8 – Mas não é só. O dr. Ralph Manhães impediu a perícia técnica dos computadores da prefeitura pelo perito contratado pela defesa, Ricardo Molina. Também não deixou que o meu depoimento fosse gravado, como manda a lei, alegando que o equipamento estava com defeito embora nos dias em que as testemunhas prestaram depoimento os aparelhos estivessem funcionando. Deve ter sido coincidência.

9 – Mesmo tendo voltado atrás após decisão da desembargadora Cristina Feijó, do TRE-RJ, para conceder diligências a serem cumpridas pela Prefeitura de Campos deu o prazo de apenas 24 horas, o que fez a prefeitura, mesmo comandada por um adversário político, informar através de ofício, que as informações podiam conter alguns equívocos devido à exiguidade de tempo para cumpri-las.

10 – De fato elas têm várias contradições. Duas muito importantes. Uma das testemunhas arroladas pelo MP não ganha próximo de R$ 4 mil, conforme afirmou o ofício dirigido ao juiz, e sim R$ 12 mil, como mostra a própria folha de pagamento da prefeitura. A outra, uma testemunha que mudou de depoimento após sofrer pressão do delegado Paulo Cassiano, não foi demitida pelo prefeito Rafael Diniz, como afirma o ofício da prefeitura, e sim admitida na mesma data do ofício da prefeitura,

11 – Teria dezenas de outras ilegalidades, irregularidades, arbitrariedade, desvios de finalidade, cometidos pelo juiz, o advogado e o promotor, mas são tantas que encheriam páginas e mais páginas com os desacertos dessas autoridades.

Atenção: Em minhas alegações finais apresentei um anexo onde relato a pressão que sofri por um intermediário do desembargador Luiz Zveiter para não protocolar a denúncia contra ele por recebimento de propina da Delta, junto à Procuradoria Geral da República. Embora tenha muito mais a falar sobre esse tema, preferi tratar dele no CNJ (Conselho Nacional de Justiça) para não envolver o nome de importantes autoridades da Justiça que podem estar sendo vítimas dos falastrões enviados pelo senhor Luiz Zveiter para coagir, ameaçar quem tenta denunciá-lo.

Finalizando lembro a atual situação das 4 autoridades diretas desse processo.

Promotor Leandro Manhães – Responde a procedimento criminal no MP Estadual.

Juiz Ralph Manhães – Responde a procedimento administrativo no CNJ.

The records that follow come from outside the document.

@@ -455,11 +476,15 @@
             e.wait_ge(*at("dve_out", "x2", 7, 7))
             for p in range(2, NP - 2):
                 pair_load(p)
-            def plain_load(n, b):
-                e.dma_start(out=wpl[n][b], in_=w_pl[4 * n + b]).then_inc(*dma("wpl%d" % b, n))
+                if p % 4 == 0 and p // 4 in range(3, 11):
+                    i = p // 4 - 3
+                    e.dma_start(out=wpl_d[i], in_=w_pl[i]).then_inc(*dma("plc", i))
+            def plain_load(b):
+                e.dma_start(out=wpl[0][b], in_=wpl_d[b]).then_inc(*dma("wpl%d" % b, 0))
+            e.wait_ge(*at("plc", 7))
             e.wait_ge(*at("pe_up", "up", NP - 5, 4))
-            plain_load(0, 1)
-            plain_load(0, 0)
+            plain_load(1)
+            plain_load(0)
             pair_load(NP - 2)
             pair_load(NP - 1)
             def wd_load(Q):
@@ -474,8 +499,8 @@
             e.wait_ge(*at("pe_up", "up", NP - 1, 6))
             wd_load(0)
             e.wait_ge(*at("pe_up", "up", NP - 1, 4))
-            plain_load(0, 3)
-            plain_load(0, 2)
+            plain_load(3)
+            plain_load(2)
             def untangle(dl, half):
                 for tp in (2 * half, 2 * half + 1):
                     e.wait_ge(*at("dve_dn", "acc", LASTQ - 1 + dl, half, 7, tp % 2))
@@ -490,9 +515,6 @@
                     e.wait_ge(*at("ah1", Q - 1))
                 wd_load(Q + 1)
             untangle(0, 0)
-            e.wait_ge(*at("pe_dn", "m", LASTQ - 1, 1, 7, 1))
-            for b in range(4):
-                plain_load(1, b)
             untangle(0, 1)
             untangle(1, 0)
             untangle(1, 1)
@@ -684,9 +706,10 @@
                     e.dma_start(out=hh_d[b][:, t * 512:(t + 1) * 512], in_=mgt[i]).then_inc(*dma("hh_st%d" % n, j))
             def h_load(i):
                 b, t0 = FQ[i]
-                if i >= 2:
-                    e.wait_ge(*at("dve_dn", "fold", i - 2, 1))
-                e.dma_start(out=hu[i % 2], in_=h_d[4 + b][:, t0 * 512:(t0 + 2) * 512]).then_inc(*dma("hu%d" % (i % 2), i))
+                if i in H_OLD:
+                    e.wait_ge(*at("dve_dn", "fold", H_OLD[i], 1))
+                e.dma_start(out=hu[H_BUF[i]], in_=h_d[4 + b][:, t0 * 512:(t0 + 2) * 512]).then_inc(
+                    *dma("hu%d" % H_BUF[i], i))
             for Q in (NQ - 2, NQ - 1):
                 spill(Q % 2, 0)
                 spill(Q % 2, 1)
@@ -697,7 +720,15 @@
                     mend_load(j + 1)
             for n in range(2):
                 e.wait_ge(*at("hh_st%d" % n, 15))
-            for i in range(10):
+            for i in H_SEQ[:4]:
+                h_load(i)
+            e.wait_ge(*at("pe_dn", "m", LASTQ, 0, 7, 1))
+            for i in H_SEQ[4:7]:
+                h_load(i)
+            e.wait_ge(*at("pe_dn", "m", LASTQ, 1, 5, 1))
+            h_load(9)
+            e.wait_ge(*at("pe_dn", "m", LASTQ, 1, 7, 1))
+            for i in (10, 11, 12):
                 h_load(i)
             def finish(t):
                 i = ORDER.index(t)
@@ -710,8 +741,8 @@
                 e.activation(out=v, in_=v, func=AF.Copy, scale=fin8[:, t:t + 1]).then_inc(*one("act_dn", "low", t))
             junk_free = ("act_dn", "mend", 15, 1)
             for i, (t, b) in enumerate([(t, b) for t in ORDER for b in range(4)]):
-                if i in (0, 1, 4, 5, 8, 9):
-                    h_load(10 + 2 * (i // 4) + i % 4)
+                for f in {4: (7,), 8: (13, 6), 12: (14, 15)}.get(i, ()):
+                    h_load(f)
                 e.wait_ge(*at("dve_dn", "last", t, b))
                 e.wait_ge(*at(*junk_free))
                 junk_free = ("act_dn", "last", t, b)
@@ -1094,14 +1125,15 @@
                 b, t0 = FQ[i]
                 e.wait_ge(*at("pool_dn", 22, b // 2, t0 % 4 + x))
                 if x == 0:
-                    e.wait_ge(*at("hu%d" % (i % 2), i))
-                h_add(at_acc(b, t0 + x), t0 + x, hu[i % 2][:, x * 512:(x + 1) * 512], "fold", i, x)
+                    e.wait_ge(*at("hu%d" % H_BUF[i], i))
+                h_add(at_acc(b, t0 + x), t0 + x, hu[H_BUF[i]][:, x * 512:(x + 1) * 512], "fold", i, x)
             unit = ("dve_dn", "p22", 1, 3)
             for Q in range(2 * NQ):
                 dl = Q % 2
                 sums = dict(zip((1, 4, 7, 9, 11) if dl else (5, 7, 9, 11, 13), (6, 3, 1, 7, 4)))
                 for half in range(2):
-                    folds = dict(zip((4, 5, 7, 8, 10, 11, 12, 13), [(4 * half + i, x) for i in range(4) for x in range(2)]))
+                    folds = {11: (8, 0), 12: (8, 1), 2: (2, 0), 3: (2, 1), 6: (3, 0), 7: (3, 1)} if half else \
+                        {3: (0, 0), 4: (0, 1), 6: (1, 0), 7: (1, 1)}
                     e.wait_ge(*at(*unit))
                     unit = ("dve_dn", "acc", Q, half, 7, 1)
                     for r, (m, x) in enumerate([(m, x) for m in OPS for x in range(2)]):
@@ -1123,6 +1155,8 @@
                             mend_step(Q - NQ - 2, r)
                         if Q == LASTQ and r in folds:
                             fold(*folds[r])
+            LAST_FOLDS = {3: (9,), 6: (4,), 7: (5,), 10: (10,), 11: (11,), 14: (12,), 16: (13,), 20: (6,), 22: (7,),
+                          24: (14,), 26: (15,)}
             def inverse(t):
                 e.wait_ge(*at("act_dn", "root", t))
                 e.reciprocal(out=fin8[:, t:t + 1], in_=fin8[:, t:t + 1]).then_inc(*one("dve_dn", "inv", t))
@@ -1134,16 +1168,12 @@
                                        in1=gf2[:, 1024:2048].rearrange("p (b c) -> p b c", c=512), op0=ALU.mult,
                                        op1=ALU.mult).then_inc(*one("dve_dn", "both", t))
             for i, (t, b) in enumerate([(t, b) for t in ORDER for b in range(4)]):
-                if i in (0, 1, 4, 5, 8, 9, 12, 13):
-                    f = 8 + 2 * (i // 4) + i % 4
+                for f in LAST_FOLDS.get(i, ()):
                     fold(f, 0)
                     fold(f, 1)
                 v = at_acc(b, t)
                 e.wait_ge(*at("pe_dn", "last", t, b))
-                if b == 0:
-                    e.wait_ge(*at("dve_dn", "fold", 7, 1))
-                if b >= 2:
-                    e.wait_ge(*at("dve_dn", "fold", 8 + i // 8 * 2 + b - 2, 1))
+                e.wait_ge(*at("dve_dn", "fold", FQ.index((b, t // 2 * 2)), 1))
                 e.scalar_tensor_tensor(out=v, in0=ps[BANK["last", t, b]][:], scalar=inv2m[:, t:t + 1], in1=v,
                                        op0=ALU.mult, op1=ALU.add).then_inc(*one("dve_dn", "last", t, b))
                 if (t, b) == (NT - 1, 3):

Juiz Glaucenir Oliveira – Responde a procedimento administrativo-disciplinar no CNJ por ter autorizado uma transferência médica colocando em risco a vida do paciente (meu caso).

Delegado Paulo Cassiano – Responde na Corregedoria da Polícia Federal sobre vários procedimentos que adotou neste caso, como por exemplo, obtenção depoimentos à base de tortura psicológica, constrangimento de testemunhas, uso de seu telefone funcional par pedir votos ao candidato Rafael Diniz e outros.

Como afirmei há dias, Cabral continua dando ordens de dentro do presídio, aliás jornais e televisões do Rio mostraram isso. Pergunto: não seria hora de tirá-lo daqui para um presídio federal em outro estado? Da mesma maneira que enfrentei perseguições, humilhações, injustiças quando denunciei a corrupção do poder executivo, nunca tive dúvida que sofreria fortes represálias, como venho sofrendo, quando as denúncias avançassem para outros poderes.